Our platform provides a base Flink docker image with all the necessary configurations that are well integrated with the rest of DoorDash Kubernetes infrastructure. Flink’s high availability setup and Flink metrics are available out of the box. For better failure isolation and the ability to scale independently, each Flink job is deployed in standalone mode, as a separate Kubernetes service.

When developing the Flink application using data stream APIs, engineers will start by cloning a Flink application template and then add their own code. The application and Flink job’s configuration - like parallelism and task manager count - will be defined in a terraform template. In the build process, a docker image will be created with the combined application jar file and our internal Flink base docker image. The deployment process will take both the terraform template and the application docker image and deploy the application in a standalone Flink job cluster in our K8s cluster from a generated Helm Chart. The process is illustrated in the following diagram:

Figure 4: The Flink application build and deployment process using terraform and Helm

Providing SQL Abstraction

While Flink’s data stream API is not difficult to understand for backend engineers, it still presents a major hurdle to data analysts and other casual data users. For those users, we provide a platform to create Flink applications declaratively using SQL without having to worry about infrastructure-level details.
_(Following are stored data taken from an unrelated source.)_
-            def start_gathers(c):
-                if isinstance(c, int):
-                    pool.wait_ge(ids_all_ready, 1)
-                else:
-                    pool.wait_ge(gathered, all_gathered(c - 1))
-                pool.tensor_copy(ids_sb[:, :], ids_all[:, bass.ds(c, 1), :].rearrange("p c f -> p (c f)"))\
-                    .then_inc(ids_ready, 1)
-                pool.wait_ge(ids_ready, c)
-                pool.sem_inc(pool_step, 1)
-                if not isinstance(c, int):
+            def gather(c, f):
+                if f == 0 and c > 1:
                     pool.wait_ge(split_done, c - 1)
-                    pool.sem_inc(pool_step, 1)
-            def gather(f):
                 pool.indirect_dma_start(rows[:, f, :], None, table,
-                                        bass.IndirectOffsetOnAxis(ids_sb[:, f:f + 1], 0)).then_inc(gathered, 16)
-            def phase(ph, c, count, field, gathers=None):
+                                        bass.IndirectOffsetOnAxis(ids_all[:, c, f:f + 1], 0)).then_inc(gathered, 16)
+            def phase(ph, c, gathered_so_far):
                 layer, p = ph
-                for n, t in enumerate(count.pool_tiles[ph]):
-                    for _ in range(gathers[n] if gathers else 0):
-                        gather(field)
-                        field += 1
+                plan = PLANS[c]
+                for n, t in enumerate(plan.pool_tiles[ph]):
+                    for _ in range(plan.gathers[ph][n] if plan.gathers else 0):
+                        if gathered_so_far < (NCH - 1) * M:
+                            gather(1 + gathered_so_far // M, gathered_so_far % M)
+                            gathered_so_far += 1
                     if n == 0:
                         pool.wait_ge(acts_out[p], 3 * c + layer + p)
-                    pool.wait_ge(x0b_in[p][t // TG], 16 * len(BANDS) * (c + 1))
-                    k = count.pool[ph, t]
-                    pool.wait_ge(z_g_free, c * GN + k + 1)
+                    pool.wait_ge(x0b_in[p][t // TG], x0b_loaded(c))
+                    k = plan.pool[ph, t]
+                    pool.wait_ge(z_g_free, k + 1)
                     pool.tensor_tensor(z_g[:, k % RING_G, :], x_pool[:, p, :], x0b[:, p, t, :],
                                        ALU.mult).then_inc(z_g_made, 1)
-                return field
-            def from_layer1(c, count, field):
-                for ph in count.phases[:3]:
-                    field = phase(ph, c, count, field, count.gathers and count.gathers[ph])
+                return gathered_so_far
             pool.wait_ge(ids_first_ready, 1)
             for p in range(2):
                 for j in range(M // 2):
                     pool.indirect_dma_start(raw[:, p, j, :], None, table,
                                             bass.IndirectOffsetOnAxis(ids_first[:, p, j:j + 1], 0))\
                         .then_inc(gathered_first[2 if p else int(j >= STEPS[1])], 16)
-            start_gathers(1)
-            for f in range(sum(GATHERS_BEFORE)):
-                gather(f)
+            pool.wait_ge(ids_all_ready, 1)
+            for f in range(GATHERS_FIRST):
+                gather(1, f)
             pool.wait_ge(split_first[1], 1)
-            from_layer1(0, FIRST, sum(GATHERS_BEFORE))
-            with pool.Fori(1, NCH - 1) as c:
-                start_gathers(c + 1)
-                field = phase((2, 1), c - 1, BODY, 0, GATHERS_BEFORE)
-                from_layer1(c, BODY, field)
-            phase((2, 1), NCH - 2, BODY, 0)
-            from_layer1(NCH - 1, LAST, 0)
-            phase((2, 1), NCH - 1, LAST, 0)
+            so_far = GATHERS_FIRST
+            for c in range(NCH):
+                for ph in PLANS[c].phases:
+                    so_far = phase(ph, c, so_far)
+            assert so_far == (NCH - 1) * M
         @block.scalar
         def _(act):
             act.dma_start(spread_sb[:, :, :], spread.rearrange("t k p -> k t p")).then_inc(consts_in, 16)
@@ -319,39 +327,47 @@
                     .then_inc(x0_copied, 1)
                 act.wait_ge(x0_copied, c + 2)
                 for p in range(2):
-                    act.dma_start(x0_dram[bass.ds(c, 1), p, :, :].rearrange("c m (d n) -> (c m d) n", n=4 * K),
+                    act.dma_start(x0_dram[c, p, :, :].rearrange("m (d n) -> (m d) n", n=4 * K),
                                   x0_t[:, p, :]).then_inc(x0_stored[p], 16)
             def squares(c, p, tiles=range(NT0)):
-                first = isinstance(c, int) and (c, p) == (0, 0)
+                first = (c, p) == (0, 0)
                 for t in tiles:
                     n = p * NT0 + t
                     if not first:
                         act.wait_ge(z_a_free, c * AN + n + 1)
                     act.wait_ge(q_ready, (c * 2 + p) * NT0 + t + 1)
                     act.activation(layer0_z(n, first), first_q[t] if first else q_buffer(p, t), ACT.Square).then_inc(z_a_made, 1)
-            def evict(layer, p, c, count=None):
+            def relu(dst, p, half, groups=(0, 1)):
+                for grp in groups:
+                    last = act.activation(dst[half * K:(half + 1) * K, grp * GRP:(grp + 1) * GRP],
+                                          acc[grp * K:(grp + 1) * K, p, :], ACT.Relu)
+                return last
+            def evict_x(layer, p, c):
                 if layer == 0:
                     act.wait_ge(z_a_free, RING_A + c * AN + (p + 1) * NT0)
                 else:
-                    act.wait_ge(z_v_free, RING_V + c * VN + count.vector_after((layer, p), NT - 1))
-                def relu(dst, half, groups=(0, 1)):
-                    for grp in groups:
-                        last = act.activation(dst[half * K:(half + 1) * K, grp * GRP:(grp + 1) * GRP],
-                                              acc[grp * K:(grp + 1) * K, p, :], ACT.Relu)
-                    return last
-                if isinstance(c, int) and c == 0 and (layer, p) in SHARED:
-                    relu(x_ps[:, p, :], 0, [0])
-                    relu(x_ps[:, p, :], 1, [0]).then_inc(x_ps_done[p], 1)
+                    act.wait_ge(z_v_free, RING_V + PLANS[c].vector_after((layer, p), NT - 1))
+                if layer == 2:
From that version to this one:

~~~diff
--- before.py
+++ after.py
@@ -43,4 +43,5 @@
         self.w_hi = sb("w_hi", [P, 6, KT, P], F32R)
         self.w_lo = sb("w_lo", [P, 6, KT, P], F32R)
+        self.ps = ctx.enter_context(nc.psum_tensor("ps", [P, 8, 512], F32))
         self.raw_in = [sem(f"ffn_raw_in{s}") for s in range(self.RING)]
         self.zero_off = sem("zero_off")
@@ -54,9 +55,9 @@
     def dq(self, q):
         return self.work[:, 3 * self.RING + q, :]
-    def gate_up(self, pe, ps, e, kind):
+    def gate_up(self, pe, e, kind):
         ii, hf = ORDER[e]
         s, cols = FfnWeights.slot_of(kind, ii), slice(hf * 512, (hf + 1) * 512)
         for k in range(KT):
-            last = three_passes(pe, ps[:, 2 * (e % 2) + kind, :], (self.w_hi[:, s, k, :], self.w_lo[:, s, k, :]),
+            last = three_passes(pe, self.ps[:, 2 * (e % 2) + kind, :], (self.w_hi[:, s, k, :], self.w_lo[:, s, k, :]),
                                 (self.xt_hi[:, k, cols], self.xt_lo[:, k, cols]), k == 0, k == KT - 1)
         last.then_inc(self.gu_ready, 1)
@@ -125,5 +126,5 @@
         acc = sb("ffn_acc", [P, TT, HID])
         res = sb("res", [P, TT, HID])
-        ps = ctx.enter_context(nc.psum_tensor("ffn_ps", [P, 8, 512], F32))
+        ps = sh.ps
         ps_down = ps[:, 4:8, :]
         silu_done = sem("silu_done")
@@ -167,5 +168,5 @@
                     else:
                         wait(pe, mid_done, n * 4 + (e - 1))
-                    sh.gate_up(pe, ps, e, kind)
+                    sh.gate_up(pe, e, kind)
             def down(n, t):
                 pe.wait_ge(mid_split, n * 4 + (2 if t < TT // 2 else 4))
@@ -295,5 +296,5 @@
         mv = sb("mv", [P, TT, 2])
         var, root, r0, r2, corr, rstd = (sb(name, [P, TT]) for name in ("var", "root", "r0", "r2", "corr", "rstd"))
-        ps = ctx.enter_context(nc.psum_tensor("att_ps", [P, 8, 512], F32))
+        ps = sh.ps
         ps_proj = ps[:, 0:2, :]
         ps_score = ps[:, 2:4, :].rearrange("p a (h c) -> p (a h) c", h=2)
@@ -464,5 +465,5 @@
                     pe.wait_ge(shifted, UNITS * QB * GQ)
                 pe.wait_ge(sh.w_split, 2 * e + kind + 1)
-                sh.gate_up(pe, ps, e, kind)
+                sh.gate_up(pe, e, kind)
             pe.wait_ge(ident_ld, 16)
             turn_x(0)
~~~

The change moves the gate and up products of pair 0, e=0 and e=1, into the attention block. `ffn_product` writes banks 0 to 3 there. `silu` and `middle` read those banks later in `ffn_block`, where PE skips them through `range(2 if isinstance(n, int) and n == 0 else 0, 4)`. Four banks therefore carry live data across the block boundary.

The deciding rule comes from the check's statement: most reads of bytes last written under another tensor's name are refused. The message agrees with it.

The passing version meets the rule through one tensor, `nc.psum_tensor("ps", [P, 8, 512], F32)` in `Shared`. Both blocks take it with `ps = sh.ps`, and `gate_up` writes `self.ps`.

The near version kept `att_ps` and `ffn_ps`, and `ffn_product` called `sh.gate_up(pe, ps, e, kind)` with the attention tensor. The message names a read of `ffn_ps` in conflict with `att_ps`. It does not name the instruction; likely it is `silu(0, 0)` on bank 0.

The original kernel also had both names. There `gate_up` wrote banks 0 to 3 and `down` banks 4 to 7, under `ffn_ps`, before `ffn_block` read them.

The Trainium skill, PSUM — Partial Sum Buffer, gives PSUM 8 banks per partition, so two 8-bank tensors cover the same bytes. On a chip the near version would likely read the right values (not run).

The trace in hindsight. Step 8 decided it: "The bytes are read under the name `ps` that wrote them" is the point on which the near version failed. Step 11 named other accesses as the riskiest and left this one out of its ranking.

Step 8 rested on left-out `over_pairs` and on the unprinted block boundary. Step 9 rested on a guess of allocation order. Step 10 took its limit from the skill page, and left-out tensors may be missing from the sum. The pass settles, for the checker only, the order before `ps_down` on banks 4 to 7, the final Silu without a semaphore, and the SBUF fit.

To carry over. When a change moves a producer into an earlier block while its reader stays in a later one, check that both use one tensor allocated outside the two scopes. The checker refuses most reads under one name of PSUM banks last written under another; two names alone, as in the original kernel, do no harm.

The details of the work are available in this blog.

When developing a SQL based application, all the necessary processing logic and wiring are captured in a YAML file which is simple enough for everyone to read or author. The YAML file captures a lot of high-level abstractions, for example, connecting to Kafka source and output to different sinks. Here is an example of such YAML file:

sources:
  - name: canary_store_order_count
    type: REALTIME
    compute_spec:
      type: RIVIERA
      riviera_spec:
        kafka_sources:
          - cluster: default
            topic: store_timeline_events
            proto_class: "com.doordash.timeline_events.StoreTimelineEvent"

        sql: >-
          SELECT
            store_id as st,
            SUM(CAST(has_store_order_confirmed_data AS INT)) as
                saf_st_p20mi_order_count_sum_canary
          FROM store_timeline_events
          GROUP BY HOP(_time, INTERVAL '20' SECONDS, 
                       INTERVAL '20' MINUTES), 
                   store_id
        resource_config:
          number_task_manager: 2
          memory: "1Gi"
          cpu: "2400m"

features:
  - name: canary_store_order_count
    source: canary_store_order_count
    materialize_spec:
      sink:
        - prod_canary_features
      feature_ttl: 1200
    metadata_spec:
      description: Store Order Sum over 20 minute

To create the Flink job, the user only needs to create a PR with the YAML file. Upon the merge of the PR, a CD pipeline will be kicked off and compile the YAML file into a Flink application and deploy it.
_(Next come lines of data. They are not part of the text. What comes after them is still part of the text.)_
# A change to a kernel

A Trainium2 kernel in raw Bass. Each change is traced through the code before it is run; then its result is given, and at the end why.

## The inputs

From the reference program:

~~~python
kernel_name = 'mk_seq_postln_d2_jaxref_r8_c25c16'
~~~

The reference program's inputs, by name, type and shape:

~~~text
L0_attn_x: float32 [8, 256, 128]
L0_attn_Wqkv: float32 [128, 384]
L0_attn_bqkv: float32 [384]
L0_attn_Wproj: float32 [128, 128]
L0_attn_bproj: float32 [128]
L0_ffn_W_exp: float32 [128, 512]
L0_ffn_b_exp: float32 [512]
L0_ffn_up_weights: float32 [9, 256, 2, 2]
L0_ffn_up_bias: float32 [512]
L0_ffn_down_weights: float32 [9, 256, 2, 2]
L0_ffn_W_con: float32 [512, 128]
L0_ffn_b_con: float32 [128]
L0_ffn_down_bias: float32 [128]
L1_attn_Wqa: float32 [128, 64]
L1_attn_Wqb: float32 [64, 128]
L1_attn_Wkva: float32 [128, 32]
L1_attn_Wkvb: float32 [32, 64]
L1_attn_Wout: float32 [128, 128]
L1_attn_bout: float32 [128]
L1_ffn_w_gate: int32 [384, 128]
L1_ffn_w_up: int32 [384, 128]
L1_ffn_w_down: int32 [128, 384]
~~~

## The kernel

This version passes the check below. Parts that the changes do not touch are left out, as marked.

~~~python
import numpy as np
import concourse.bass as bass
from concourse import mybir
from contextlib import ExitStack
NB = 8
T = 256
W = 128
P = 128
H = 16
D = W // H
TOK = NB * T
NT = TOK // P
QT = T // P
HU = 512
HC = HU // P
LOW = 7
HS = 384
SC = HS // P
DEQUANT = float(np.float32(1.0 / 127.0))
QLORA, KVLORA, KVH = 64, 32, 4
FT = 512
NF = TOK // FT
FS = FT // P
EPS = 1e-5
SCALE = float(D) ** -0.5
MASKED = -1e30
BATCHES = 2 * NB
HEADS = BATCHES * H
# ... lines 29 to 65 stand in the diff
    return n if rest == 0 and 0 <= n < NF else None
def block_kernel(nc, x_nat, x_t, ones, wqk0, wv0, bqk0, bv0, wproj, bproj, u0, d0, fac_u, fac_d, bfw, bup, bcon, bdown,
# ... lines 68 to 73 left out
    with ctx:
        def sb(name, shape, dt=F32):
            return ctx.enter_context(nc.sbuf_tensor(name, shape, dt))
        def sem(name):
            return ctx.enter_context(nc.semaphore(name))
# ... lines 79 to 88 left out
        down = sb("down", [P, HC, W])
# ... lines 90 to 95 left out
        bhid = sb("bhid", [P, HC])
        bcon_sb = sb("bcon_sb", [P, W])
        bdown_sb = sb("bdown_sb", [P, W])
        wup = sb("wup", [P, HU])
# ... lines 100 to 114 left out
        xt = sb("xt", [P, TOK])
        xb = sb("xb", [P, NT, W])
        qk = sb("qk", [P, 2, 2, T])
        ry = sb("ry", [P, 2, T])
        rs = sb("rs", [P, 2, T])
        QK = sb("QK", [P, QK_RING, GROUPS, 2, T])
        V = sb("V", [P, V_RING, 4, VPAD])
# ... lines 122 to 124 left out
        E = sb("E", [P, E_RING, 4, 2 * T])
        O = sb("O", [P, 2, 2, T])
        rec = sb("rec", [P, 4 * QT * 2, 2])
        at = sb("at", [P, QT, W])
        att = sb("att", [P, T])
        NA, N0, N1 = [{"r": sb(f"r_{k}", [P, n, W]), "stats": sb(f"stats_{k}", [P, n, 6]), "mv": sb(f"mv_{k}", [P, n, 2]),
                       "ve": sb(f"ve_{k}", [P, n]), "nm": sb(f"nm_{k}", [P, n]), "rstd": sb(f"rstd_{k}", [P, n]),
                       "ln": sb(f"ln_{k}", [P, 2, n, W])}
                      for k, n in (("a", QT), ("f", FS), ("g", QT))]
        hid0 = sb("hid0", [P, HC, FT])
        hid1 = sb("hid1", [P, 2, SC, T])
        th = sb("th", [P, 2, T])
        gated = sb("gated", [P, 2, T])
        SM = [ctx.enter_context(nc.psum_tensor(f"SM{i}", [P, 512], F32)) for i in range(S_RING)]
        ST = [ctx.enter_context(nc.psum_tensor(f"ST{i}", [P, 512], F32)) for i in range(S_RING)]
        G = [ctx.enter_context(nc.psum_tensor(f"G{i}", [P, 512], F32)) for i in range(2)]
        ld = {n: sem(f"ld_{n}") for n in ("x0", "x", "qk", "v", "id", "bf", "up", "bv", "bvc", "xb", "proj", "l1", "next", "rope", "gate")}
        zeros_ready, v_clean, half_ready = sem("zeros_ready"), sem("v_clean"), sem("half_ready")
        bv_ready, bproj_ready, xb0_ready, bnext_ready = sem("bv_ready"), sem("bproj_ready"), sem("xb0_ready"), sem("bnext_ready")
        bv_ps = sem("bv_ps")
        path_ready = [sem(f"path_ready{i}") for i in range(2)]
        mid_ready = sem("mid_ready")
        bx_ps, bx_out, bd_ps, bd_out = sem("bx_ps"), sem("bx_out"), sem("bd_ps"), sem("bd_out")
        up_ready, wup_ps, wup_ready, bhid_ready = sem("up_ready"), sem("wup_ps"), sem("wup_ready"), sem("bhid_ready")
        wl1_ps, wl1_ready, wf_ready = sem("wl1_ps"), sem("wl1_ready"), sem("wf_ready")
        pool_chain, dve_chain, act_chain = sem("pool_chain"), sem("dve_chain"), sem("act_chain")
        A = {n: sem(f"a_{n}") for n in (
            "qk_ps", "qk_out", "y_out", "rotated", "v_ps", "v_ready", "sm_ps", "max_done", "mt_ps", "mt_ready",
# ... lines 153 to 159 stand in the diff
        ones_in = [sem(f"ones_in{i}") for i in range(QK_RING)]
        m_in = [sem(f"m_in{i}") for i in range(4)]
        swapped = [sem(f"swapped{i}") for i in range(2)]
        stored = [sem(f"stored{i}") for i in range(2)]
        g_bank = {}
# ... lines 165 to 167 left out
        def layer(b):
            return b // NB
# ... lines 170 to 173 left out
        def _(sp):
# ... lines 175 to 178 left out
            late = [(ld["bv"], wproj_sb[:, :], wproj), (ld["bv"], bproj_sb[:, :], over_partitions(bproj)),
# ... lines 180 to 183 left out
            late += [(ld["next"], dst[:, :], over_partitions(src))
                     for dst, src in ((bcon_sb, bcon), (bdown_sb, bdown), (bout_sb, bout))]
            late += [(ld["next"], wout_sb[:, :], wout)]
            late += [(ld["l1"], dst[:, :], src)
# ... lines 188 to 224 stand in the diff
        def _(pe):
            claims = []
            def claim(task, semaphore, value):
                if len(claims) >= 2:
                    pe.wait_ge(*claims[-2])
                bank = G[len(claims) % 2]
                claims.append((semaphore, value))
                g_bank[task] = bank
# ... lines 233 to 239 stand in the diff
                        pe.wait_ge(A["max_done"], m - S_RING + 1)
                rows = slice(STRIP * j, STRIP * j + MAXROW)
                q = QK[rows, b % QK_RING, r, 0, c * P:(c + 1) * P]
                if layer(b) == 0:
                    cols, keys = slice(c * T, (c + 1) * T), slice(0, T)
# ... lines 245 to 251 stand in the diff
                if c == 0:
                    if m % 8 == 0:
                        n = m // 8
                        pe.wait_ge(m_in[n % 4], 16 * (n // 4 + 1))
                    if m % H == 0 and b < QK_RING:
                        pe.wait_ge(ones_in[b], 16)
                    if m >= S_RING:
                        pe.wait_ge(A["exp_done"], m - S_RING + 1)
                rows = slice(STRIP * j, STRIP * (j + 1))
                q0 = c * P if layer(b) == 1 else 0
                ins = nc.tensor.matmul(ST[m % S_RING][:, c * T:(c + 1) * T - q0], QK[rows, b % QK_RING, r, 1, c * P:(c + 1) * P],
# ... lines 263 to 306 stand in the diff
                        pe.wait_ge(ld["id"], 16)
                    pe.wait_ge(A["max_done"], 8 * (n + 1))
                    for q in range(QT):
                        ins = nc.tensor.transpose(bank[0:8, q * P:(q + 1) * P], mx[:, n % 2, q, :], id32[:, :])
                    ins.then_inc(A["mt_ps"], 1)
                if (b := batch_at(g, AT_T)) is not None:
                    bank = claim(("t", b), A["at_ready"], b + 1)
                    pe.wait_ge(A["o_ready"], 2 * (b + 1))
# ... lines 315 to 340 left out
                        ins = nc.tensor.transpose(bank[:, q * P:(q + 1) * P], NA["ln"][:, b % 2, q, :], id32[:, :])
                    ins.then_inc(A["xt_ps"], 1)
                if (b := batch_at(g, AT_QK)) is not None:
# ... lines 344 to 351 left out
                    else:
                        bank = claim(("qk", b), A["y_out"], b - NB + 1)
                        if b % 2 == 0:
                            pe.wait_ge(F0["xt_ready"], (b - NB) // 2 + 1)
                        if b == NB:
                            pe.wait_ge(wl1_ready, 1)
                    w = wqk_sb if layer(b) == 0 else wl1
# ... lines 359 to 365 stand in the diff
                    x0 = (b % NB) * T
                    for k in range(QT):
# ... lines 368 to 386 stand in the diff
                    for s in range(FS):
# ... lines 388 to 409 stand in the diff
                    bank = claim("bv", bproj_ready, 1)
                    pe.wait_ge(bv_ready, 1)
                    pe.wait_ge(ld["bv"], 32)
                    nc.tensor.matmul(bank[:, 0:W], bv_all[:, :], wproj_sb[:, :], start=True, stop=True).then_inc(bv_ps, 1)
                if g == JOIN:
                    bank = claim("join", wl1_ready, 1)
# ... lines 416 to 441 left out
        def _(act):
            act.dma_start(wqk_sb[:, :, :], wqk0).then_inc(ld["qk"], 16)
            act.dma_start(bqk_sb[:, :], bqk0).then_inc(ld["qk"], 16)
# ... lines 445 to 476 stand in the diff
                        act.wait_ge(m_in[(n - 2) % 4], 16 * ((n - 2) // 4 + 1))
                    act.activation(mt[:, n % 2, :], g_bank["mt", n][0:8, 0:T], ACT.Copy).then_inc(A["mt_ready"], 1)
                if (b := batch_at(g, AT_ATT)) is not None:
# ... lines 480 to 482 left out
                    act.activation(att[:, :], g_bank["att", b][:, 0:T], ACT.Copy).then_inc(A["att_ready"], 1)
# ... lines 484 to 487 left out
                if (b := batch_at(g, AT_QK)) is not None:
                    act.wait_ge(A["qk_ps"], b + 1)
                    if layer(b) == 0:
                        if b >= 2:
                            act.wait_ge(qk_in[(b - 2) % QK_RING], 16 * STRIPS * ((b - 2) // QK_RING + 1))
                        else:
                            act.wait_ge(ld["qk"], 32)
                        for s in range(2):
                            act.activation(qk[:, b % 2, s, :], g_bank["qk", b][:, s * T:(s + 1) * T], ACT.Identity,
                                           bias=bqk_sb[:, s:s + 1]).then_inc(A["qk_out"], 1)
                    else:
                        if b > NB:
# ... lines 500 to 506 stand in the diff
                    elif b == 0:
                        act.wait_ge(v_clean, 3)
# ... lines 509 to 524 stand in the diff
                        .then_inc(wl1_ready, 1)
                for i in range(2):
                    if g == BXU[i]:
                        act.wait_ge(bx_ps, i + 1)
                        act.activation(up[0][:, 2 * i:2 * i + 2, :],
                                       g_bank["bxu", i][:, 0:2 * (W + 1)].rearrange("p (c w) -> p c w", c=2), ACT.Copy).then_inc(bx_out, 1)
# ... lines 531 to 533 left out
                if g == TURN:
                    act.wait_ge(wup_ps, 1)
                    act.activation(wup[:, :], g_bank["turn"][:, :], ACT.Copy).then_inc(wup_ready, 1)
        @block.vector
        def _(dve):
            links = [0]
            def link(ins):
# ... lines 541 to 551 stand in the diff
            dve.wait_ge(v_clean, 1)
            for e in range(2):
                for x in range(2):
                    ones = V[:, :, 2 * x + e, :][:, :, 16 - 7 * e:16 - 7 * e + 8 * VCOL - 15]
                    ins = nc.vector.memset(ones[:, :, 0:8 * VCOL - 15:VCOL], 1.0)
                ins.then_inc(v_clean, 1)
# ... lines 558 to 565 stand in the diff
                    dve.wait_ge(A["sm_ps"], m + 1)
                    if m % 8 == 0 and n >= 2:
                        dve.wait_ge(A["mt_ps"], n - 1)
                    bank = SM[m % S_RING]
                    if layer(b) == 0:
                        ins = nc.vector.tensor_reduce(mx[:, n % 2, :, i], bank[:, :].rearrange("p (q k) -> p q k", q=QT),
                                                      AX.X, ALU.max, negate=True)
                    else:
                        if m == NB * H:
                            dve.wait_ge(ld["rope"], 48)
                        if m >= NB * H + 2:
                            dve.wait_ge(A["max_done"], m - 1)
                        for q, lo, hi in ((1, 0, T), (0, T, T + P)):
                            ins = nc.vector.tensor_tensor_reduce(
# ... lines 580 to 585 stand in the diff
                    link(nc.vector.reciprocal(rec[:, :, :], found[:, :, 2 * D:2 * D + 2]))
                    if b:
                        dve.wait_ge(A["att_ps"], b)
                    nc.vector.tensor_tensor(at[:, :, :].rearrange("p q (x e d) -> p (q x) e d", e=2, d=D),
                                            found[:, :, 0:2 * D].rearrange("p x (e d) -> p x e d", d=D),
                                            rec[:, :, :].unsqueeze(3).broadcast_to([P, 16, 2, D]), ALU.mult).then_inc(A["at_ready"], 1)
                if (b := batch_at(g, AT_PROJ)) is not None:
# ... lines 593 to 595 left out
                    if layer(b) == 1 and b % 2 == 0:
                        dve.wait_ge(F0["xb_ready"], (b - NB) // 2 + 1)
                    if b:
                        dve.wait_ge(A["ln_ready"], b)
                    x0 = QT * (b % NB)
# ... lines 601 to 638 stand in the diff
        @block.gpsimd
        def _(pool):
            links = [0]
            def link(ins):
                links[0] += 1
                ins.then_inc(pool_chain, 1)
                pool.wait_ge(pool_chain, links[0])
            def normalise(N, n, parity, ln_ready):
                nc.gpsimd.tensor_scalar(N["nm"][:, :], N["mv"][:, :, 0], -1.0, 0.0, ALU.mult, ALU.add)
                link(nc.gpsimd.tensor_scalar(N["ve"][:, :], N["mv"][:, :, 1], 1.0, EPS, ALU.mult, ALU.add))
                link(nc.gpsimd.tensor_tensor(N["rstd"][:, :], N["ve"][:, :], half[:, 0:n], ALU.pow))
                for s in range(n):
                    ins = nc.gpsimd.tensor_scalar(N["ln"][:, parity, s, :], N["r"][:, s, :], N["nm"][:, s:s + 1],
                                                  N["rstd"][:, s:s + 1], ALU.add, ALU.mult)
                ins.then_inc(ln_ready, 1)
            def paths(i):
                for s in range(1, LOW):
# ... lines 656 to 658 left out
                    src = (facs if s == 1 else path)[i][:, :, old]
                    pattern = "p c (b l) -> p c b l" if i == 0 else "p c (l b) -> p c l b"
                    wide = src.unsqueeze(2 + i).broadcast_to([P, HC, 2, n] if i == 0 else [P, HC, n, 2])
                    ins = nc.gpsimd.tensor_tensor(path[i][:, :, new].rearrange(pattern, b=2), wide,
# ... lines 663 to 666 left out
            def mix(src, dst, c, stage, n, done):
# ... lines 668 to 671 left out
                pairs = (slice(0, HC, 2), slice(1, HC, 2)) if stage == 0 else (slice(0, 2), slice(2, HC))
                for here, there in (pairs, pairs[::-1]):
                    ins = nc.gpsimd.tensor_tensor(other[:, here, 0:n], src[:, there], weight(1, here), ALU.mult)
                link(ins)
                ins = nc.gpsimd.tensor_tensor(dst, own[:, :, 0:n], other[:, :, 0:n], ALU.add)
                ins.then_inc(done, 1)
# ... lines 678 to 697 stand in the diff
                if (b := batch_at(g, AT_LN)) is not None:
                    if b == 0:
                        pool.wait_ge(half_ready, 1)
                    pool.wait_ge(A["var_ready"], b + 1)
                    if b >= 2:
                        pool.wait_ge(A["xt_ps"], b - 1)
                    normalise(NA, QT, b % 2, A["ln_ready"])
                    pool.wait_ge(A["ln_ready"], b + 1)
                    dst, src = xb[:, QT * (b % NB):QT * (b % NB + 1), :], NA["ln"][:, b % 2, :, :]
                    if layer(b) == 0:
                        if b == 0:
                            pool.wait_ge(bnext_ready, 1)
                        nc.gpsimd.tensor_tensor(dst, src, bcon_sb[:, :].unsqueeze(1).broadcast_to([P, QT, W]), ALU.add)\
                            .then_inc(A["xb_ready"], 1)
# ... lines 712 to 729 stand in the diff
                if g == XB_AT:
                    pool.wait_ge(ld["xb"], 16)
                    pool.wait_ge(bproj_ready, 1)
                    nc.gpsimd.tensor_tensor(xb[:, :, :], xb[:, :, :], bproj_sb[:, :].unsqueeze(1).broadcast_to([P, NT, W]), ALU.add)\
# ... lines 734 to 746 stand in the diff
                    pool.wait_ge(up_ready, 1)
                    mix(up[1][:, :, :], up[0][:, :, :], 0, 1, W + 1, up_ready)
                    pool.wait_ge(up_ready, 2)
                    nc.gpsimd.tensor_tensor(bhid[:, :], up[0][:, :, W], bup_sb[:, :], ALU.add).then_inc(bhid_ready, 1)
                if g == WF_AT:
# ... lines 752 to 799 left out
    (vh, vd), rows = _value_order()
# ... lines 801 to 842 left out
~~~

In the above two sections, we covered events producing and consuming in Iguazu. However, without a unified event format, it’s still difficult for producers and consumers to understand each other. In the next section, we will discuss the event format which serves as a protocol between producers and consumers.

Event format, serialization, and schema validation

From the very beginning, we defined a unified format for events produced and processed in Iguazu. The unified event format greatly reduced the barrier in consuming events and reduced the frictions between event producers and consumers.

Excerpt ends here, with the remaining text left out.